What is it about BaseAnalticsEvent requiring x to be of enum type that would improve this API?

The exhaustivity on the protocol requirement side is achieved simply by defining the var paramKey: String requirement: every value of every conforming type must be able to produce a valid paramKey value.

2 Likes

Yes, thanks, that is exactly what I wanted to say.

It will not improve API, but will make using of a struct, class or OptionSet impossible and prevent wrong implementation

In this example we have a default branch. If a new variant will appear, the compiler will not handle all places in code where we should make changes. @filip-sakel

No, conforming type is not able to provide such paramKey. AnalyticsEventParam is maped to different key strings for different analytics SDK's. What is a "valid" paramKey depends on the target SDK. So we can not make a computed var key: String.

Right, but we can just as easily write this code for an enum as a struct—the compiler doesn't force enums to spell out every possible case, and even if you're diligent about never using a default case for enums (I've worked in codebases where this is a style rule), you can't allow any associated values or you've just moved the problem one level deeper.

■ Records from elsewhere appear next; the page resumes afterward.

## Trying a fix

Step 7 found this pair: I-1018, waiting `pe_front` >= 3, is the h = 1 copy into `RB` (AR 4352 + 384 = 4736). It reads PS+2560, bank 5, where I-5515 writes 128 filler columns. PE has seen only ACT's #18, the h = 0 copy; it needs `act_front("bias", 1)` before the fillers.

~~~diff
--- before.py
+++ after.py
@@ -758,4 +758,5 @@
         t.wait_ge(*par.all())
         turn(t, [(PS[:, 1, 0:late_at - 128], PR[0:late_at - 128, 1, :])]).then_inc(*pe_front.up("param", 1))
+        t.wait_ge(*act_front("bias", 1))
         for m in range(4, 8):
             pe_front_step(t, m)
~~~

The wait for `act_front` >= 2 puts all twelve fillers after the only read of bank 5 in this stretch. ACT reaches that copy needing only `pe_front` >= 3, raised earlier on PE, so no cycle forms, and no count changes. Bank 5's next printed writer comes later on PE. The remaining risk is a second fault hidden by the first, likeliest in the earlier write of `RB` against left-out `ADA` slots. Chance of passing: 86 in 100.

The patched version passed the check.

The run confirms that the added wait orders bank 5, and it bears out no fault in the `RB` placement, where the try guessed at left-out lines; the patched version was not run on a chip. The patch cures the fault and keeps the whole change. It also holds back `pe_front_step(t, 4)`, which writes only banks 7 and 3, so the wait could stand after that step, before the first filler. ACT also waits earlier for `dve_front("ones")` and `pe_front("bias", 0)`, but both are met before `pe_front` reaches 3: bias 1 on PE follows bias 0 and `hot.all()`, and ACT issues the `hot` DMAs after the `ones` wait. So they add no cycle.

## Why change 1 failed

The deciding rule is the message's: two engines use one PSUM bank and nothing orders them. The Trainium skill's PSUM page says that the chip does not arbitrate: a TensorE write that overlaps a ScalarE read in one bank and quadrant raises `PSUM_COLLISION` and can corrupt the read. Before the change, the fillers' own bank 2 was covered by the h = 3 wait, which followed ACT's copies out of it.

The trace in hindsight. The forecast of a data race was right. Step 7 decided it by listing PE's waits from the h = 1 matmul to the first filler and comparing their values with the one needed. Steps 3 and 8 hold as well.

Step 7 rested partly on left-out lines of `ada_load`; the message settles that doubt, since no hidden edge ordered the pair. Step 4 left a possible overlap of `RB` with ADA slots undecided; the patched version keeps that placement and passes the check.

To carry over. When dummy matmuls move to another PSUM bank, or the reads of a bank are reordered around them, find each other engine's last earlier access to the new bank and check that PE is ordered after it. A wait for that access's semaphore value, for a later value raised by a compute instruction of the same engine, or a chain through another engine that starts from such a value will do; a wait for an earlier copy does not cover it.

ETA: thank you for going back and forth on this with me, I don't intend to just be poking holes here. I'm just trying to get at what the fundamental underlying property you're reaching for with the "must be an enum" constraint, and see if a) such a constraint really would satisfy the underlying property and b) whether there are other approaches for achieving this in the language already, or if there might be other ways to accomplish your goals using different future features.

1 Like

Thanks for sharing this example, we can take great benefits in such domain.
One question: are there cases, when something like immutable classes should or can be used? Something like Sendable & AnyObject

there several other situations where it can be useful. Analytics is only one of them.

No, I think that there are no other approaches at least for now because

  1. AnalyticsEventParam can only be made as an enum with associated value. It represents a strongly-Typed key-value pair. The key here is the name of enum case itself. Every key is binded to a value of one concrete type. bannerId must always be an UInt64 value, and price must always be a Double. For each analytics SDK a string representation of key will be made from AnalyticsEventParam instance. For example, string key representation for case clientId(_ clientId: UInt64) will be "clientId" for one sdk and "userIdentifier" for another.
    Can you imagine how can it be expressed without enum? (using class or struct). Using of Dictionary can not achive goals of the library. @filip-sakel

Yes, we can. But using structs we will be always forced to write a default case. Using enums we are able to write a default case, but at least we have an ability to write fully exhaustive switch, I mean spell out all cases.

So as a library author I want to design AnalyticsEvent in such way that only enum can be used as param.
Of course I have added all of this to documentation and provide examples. But I can't express these ideas at a type system level.

I agree, I’ve never found a situation that needs a distinction between structs and enums in an API. Enums mostly just act like special structs and there’s not much that an api can do with a user provided enum that uses those special properties such as exhaustive switching.

Not in this situation, because the API would pass the component as inout in some cases and as a copy in other cases so that the data can be kept without a lock needing to be held for as long as the data. Classes are also worse for memory efficiency and cache misses probably (although cache misses probably don’t matter a whole lot in this situation). Sendable classes usually use actor stuff too, which is slower than I’d like for the ECS.